- _YOUR TASK_:
While reading through the material below, copy each line that holds the word "blocks".

── INFORMATION SHOWN ──

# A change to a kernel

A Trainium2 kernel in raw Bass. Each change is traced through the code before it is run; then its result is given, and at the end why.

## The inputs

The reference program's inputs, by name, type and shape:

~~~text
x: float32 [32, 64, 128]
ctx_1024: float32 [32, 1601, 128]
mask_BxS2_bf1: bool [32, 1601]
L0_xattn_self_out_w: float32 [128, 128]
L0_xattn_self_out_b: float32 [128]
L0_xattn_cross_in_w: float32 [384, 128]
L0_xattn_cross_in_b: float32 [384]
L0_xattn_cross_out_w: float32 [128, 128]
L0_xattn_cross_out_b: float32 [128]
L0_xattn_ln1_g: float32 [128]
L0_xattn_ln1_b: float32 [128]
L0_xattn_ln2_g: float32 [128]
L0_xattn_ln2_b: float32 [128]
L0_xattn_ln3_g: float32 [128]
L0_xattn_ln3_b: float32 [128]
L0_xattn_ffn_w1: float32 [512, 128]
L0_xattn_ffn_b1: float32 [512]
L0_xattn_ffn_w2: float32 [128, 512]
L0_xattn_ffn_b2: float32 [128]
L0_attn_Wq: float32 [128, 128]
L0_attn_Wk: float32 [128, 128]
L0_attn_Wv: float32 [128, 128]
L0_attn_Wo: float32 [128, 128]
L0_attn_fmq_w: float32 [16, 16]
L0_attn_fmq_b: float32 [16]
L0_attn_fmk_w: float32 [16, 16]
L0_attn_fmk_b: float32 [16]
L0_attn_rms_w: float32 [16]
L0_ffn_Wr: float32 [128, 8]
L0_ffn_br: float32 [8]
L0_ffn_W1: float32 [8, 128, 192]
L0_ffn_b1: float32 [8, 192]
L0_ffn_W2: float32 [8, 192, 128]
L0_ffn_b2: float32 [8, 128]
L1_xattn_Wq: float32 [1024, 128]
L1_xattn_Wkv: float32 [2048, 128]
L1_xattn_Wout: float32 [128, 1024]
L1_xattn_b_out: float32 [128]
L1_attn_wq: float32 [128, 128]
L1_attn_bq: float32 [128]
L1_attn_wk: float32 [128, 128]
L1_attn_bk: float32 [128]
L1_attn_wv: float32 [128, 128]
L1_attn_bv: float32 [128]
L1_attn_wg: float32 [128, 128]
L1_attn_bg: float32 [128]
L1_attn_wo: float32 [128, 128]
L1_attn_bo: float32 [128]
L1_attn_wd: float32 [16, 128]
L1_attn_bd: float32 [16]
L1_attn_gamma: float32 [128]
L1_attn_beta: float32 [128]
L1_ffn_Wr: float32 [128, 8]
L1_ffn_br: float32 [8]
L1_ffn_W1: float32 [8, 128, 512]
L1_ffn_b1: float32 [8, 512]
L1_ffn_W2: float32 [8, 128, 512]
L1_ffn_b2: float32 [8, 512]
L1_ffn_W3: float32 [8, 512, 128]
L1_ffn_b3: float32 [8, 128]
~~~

───
── INFORMATION SHOWN ──

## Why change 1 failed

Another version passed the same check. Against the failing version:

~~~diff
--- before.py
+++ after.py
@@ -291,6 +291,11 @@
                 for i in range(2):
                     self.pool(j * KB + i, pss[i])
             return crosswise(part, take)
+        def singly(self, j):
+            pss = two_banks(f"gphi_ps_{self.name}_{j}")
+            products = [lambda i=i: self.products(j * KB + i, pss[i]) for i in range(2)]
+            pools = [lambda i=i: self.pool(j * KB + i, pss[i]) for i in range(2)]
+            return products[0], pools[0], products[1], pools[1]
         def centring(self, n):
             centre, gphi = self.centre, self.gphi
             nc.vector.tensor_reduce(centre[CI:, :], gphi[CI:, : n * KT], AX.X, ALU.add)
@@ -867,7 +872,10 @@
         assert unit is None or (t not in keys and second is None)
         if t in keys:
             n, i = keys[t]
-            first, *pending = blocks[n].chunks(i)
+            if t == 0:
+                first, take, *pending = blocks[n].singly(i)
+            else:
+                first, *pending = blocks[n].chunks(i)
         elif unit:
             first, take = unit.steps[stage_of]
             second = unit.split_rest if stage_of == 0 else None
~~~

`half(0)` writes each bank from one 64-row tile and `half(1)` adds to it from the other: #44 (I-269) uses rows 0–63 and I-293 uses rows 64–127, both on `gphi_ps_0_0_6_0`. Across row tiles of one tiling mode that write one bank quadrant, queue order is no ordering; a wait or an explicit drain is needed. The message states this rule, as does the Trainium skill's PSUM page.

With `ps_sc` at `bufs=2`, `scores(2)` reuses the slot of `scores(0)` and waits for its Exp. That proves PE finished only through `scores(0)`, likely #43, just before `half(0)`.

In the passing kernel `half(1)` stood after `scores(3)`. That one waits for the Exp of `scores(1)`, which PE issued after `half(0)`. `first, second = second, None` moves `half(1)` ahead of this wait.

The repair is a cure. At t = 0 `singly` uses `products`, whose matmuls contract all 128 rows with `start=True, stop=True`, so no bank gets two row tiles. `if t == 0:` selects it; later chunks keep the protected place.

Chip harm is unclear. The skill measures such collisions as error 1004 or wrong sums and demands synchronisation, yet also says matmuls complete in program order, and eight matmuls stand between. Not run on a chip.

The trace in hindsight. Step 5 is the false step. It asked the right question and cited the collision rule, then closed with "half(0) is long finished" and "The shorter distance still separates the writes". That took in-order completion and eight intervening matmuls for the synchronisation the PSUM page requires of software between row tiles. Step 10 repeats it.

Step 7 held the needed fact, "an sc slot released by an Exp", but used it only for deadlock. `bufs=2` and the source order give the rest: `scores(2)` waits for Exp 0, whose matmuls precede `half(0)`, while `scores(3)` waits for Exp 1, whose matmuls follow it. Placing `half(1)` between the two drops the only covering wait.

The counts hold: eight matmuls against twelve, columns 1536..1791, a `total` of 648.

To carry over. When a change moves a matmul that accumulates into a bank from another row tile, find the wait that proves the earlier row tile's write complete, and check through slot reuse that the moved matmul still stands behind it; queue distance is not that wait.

───

- _YOUR SOLUTION_:
-            first, *pending = blocks[n].chunks(i)
+                first, take, *pending = blocks[n].singly(i)
+                first, *pending = blocks[n].chunks(i)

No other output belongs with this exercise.